EXERCISE GOAL
Repeat exactly the opening lines of the records, ending with the line that contains "src = period(n, first, 2".

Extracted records
◇ ◇ ◇ ◇ ◇

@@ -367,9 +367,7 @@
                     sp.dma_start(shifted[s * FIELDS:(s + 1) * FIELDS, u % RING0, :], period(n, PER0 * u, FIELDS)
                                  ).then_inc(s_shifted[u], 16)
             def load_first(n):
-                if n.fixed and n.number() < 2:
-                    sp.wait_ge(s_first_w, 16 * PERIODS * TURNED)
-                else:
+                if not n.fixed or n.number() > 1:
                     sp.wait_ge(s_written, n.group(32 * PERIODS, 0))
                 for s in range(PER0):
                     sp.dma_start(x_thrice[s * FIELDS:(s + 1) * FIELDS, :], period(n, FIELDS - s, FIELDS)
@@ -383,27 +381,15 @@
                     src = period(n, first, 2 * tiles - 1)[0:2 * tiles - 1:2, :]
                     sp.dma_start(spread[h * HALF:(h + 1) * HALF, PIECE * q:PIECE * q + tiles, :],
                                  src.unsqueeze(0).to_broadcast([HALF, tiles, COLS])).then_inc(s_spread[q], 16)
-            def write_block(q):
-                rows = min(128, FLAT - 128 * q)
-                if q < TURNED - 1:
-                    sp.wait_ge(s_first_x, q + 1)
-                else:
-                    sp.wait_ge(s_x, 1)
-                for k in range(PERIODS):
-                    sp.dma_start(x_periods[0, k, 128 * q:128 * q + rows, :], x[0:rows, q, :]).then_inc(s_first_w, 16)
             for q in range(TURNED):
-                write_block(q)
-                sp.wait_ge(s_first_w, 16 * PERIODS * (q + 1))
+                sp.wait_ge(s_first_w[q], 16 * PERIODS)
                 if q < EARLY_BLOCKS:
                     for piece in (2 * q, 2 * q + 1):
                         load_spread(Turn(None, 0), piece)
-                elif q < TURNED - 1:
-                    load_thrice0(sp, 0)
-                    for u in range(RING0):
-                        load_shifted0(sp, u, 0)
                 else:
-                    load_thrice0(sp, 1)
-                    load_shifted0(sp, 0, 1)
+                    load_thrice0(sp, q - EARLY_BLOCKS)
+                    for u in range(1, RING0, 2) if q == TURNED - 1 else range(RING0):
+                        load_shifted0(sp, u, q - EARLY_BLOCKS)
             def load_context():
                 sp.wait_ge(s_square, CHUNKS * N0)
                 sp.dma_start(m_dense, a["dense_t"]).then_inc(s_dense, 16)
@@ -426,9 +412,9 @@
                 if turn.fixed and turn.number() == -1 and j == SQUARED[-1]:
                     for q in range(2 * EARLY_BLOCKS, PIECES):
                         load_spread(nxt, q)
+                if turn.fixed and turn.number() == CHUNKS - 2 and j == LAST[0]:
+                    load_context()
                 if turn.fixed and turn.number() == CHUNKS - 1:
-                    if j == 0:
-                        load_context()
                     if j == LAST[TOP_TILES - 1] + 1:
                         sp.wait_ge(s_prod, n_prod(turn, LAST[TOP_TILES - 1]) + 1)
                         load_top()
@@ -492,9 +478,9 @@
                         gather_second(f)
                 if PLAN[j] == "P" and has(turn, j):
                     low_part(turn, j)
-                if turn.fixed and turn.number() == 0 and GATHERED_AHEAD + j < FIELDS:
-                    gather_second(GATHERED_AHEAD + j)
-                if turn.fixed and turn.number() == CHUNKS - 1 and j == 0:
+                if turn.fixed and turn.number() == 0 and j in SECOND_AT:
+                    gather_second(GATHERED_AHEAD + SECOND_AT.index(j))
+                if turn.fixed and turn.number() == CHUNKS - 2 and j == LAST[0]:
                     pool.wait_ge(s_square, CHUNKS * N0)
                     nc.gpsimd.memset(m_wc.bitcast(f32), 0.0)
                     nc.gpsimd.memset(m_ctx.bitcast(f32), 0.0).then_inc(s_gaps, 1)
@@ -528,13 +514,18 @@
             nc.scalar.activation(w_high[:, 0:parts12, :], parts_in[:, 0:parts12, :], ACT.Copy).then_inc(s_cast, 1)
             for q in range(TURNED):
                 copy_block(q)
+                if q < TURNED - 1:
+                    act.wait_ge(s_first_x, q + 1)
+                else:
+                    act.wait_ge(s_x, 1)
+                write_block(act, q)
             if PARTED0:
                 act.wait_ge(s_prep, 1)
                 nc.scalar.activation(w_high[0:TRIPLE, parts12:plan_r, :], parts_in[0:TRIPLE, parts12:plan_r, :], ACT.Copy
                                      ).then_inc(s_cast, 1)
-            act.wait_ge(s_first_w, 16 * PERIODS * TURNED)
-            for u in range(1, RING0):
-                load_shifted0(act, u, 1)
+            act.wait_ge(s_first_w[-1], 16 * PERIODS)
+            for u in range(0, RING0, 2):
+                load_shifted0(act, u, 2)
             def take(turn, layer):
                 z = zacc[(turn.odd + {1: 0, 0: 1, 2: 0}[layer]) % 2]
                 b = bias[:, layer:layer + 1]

◇ ◇ ◇ ◇ ◇

OUTPUT FOR THIS TASK
@@ -367,9 +367,7 @@
                     sp.dma_start(shifted[s * FIELDS:(s + 1) * FIELDS, u % RING0, :], period(n, PER0 * u, FIELDS)
                                  ).then_inc(s_shifted[u], 16)
             def load_first(n):
-                if n.fixed and n.number() < 2:
-                    sp.wait_ge(s_first_w, 16 * PERIODS * TURNED)
-                else:
+                if not n.fixed or n.number() > 1:
                     sp.wait_ge(s_written, n.group(32 * PERIODS, 0))
                 for s in range(PER0):
                     sp.dma_start(x_thrice[s * FIELDS:(s + 1) * FIELDS, :], period(n, FIELDS - s, FIELDS)
@@ -383,27 +381,15 @@
                     src = period(n, first, 2 * tiles - 1)[0:2 * tiles - 1:2, :]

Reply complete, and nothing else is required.